You were in locked boxcars again?

Oh yes, we were locked in. You know something? There we were together with a lot of people. There was one man...I understand he survived...he did not eat traife during that whole time he was in concentration camp. He told us how to take grass and make a soup out of it. He survived it.

He was...

He was a temperamental ??? was very temperamental but he survived it. God bless him, he's still alive. Oh God, and he told us, "Eat the grass. You'll survive it. Eat it." And we did. It tasted good.

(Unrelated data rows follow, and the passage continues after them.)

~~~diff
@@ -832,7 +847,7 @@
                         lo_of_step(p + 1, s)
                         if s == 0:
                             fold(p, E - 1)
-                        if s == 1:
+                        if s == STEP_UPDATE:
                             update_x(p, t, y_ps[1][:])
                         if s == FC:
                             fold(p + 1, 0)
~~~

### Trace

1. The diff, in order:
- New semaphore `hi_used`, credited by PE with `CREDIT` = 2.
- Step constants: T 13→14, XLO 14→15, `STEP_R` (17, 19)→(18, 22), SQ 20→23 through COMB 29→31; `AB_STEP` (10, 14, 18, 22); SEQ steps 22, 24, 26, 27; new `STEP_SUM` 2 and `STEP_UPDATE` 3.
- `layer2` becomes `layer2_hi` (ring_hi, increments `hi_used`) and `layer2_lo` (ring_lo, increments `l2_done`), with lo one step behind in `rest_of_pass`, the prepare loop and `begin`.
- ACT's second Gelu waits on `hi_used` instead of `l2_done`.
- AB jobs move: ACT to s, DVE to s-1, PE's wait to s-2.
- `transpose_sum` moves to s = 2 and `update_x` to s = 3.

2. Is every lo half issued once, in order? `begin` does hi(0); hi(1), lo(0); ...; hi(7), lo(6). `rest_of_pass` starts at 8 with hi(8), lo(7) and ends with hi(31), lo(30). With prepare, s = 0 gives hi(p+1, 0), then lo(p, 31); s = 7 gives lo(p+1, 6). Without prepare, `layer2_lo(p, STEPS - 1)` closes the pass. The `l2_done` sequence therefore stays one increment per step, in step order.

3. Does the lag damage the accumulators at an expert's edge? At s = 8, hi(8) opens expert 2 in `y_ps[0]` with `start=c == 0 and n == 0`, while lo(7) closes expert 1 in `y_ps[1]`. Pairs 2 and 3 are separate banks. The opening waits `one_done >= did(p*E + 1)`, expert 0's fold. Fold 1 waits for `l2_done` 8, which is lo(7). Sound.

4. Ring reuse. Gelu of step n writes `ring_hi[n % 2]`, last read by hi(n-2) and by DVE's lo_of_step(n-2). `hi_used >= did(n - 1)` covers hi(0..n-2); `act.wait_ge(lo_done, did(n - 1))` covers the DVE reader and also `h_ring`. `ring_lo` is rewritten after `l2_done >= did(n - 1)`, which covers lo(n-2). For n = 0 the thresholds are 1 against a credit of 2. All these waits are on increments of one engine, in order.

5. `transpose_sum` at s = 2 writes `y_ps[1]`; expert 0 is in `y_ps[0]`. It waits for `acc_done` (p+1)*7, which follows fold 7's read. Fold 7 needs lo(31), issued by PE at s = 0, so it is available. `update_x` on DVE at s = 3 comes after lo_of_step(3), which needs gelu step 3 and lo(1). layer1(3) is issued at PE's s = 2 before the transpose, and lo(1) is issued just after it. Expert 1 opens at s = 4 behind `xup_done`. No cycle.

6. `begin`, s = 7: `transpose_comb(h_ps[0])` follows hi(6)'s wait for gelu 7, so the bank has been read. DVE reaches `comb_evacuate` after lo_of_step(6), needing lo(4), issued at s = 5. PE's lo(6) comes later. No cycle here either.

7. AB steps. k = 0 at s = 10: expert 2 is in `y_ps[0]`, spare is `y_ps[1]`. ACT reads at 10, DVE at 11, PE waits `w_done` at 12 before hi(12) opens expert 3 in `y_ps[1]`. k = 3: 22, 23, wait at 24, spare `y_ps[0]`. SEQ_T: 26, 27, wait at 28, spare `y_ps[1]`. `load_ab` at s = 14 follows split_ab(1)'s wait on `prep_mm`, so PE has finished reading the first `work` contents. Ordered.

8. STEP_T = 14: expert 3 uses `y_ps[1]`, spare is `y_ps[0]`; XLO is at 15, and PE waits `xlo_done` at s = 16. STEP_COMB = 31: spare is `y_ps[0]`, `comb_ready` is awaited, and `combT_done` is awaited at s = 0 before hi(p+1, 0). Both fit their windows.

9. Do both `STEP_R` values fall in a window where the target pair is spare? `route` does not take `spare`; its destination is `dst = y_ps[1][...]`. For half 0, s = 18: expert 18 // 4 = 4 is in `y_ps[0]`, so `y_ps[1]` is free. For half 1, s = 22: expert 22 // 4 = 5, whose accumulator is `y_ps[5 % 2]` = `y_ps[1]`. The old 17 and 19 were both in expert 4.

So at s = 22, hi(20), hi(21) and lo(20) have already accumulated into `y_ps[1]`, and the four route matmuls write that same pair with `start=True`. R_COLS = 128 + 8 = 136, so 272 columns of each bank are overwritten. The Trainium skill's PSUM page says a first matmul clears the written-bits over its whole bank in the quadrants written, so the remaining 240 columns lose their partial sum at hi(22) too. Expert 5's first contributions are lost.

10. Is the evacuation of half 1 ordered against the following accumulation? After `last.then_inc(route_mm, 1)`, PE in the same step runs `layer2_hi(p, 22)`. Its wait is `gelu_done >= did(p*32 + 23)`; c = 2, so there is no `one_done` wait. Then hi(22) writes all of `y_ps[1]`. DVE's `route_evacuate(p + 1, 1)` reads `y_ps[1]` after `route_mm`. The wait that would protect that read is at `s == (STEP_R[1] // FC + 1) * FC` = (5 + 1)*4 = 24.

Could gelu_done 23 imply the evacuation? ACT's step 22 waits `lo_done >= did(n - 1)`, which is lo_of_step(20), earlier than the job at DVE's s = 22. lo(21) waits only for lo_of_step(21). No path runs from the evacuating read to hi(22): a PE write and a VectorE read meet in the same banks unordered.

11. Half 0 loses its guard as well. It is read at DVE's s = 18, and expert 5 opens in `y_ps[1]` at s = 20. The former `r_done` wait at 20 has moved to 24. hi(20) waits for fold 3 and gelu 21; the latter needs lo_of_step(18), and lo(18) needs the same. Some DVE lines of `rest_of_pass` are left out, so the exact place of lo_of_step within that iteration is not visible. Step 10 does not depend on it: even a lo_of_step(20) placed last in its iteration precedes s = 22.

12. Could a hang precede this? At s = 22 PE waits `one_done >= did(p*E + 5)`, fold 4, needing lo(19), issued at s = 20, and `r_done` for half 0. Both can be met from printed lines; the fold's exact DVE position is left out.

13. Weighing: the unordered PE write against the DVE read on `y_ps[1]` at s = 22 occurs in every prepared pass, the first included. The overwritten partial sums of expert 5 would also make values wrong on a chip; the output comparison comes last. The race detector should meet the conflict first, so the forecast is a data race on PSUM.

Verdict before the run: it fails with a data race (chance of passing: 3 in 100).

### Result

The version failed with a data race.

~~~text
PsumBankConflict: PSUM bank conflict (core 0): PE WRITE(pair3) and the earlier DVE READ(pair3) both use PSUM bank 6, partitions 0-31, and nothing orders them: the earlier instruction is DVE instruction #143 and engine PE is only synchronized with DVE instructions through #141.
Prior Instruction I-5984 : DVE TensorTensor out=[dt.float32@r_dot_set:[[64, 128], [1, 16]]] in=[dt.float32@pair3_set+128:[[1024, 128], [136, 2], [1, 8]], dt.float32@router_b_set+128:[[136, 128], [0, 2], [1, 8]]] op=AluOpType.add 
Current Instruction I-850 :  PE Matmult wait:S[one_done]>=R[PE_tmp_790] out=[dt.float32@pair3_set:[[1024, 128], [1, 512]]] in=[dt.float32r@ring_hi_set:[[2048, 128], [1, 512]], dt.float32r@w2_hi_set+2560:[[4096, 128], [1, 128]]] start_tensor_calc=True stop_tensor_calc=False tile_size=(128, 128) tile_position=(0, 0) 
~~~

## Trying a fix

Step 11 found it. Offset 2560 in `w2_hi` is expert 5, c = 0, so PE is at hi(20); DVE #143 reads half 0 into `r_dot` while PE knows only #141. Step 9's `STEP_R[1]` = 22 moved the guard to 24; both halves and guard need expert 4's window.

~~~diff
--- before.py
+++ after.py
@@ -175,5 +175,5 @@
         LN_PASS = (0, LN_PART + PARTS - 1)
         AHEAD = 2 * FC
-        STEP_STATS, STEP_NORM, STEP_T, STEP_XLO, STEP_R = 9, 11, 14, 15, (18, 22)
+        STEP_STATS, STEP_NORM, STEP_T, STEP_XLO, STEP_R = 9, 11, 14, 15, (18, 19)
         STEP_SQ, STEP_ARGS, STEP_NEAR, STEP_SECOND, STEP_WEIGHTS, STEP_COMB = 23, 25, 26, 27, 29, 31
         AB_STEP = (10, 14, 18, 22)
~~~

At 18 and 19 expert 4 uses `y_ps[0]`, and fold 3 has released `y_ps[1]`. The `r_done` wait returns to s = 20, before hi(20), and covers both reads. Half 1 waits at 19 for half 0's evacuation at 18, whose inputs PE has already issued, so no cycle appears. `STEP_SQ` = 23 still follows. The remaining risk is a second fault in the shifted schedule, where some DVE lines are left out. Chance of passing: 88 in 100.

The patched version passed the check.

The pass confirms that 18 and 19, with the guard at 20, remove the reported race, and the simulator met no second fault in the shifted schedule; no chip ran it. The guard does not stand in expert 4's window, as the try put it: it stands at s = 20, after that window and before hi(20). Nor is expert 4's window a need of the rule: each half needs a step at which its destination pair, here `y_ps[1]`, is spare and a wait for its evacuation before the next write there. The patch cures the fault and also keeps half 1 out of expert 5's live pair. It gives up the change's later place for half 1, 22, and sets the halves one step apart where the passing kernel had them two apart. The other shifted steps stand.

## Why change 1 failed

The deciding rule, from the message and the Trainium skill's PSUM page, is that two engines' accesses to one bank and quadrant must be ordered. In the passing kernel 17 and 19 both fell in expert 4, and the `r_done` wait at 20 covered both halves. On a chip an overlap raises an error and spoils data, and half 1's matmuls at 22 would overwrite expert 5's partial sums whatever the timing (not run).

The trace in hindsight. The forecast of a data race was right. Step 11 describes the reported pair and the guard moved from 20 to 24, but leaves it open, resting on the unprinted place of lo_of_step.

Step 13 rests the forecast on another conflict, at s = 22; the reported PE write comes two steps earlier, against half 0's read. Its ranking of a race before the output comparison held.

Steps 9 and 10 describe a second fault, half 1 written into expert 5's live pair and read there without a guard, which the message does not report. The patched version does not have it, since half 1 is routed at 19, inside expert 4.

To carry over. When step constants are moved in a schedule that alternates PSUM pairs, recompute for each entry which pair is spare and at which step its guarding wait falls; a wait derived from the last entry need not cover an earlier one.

What was it like in Theresienstadt?

Well, that was already before the end and then we got so sick they finally gave us a little bit of a meal and we got...we all got sick and we, we, we got typhus and everything.

Did you have typhus?

Yes, I had typhus. And then the Russians came in and liberated and then the first thing this son of a bitch asked, "Why didn't you go partisan?" I happen to have learned a little bit of Russian. "Why didn't you go partisan?" I didn't stay there very long. I went the hell out of there and that's when I got together with my brothers.

Where had they been?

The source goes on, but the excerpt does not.